On-the-fly machine learning-augmented constrained AIMD to design new routes from glassy carbon to quenchable amorphous diamond with low pressure and temperature

Abstract: Recent advances in machine learning have enabled large-scale atomic simulations with first-principles accuracy, allowing precise modeling of disordered materials such as glassy carbon (GC). However, conventional ab initio molecular dynamics (AIMD) cannot effectively capture anisotropic stress effects, which are believed to play a key role in the transformation of GC into amorphous diamond under extreme conditions. In this work, we present an on-the-fly machine learning-augmented constrained AIMD (ML-augmented CAIMD) approach by modifying VASP 6.3.2. Our simulations not only reproduce major experimental features of GC but also provide restrictive synthesis conditions and microscopic insights.
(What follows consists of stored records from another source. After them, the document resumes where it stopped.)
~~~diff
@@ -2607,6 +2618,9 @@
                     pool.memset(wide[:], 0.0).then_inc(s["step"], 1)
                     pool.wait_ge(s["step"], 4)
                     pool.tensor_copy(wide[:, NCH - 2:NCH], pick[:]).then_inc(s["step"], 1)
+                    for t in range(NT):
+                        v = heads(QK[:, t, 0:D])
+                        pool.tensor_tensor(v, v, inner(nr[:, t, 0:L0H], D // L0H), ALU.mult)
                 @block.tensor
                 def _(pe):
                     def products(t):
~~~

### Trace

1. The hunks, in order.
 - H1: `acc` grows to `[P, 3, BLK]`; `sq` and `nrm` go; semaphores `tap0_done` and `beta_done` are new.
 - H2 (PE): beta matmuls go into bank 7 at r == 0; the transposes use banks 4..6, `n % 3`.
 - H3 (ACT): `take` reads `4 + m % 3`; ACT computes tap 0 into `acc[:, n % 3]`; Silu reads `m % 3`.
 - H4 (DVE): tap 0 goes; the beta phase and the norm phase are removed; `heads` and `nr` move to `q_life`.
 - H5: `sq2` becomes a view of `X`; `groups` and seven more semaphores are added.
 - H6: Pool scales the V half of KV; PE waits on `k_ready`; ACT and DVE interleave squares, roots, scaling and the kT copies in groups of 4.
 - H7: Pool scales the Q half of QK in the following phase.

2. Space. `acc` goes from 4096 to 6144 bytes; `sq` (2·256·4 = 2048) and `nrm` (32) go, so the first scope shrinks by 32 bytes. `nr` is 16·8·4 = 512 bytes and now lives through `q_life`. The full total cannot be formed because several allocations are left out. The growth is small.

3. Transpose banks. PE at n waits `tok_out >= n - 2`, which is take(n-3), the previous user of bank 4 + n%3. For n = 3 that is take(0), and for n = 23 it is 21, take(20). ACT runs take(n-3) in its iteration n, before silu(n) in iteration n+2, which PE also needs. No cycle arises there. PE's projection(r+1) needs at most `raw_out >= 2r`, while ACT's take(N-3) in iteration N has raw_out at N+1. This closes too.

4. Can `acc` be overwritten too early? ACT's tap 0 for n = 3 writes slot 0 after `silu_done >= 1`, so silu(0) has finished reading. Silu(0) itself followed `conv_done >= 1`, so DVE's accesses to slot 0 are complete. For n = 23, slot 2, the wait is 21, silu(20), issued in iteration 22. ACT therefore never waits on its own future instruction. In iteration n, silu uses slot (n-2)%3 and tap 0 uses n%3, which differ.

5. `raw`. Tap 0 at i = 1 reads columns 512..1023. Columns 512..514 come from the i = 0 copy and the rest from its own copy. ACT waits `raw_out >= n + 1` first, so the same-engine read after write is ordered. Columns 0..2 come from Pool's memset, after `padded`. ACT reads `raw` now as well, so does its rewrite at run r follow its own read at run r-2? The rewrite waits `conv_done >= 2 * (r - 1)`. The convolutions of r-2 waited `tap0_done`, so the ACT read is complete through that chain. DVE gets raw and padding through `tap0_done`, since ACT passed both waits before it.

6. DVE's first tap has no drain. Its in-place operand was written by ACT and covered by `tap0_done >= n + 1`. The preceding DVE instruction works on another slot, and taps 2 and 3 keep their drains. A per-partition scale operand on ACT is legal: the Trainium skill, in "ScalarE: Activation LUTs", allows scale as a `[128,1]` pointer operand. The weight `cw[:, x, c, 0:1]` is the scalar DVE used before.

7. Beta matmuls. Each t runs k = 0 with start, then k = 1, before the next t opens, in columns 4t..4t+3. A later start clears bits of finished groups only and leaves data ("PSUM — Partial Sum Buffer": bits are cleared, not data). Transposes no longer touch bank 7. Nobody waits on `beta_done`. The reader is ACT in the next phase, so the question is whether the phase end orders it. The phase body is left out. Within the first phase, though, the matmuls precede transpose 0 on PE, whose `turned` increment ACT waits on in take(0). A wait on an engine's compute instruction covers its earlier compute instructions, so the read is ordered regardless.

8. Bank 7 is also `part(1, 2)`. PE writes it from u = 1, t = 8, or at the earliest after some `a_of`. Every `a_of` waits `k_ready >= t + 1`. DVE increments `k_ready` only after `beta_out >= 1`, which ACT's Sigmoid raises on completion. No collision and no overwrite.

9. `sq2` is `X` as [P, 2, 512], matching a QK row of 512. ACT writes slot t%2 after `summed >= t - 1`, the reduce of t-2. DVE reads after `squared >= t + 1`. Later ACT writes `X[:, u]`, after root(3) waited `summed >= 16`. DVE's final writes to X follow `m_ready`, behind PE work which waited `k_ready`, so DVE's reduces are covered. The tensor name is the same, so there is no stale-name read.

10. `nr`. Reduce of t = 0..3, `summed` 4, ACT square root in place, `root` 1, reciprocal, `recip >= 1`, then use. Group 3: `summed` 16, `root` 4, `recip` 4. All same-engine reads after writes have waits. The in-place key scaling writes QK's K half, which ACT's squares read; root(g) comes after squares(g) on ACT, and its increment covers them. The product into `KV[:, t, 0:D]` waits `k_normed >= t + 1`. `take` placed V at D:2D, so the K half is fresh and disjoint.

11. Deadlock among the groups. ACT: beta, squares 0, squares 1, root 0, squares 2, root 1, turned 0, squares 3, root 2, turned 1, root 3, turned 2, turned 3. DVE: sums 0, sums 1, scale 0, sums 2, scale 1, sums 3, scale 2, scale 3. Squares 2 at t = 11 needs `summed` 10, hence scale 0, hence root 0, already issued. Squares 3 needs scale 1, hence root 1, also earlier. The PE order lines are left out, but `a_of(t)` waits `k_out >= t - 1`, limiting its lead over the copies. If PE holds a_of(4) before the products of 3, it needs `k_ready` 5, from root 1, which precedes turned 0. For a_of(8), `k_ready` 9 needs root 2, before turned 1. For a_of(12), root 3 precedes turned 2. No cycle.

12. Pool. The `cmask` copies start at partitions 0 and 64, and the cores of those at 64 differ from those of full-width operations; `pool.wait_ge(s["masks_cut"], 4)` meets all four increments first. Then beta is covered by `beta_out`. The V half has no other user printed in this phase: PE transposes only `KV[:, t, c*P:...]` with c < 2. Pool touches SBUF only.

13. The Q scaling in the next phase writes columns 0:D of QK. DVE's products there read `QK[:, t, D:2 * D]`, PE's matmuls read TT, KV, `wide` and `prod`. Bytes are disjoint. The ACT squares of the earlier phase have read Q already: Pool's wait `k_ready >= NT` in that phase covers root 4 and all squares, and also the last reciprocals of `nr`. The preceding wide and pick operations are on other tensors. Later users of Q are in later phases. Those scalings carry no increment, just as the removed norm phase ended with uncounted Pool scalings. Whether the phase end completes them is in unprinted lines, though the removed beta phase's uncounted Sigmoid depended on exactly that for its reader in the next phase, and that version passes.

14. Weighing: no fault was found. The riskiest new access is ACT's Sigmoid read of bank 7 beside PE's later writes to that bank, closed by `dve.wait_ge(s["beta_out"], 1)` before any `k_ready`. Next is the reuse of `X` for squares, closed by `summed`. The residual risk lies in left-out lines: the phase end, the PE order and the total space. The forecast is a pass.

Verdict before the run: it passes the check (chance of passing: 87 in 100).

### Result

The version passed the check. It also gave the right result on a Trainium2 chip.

We show that GC exhibits unexpectedly high plasticity, with its compressive and shear strengths enhanced by large strains. Under pressure, increasing annealing temperature promotes the formation of quenchable amorphous diamond via enhanced sp3 preservation, but this trend reverses above 2900 K due to thermal graphitization. Under non-hydrostatic compression, GC transforms into a superhard structure sustaining large stress differences, which sharply increase when confining pressure exceeds 40 GPa. Finally, severe rotational shear at 30 GPa induces sp3 fractions up to 80 percent at 300 to 1000 K. A hardened amorphous carbon retaining 64 percent sp3 content is achieved by decompression at 300 K, marking the lowest pressure-temperature route ever predicted. Our ML-augmented CAIMD provides a general framework for modeling structural transformations in disordered materials under anisotropic stresses.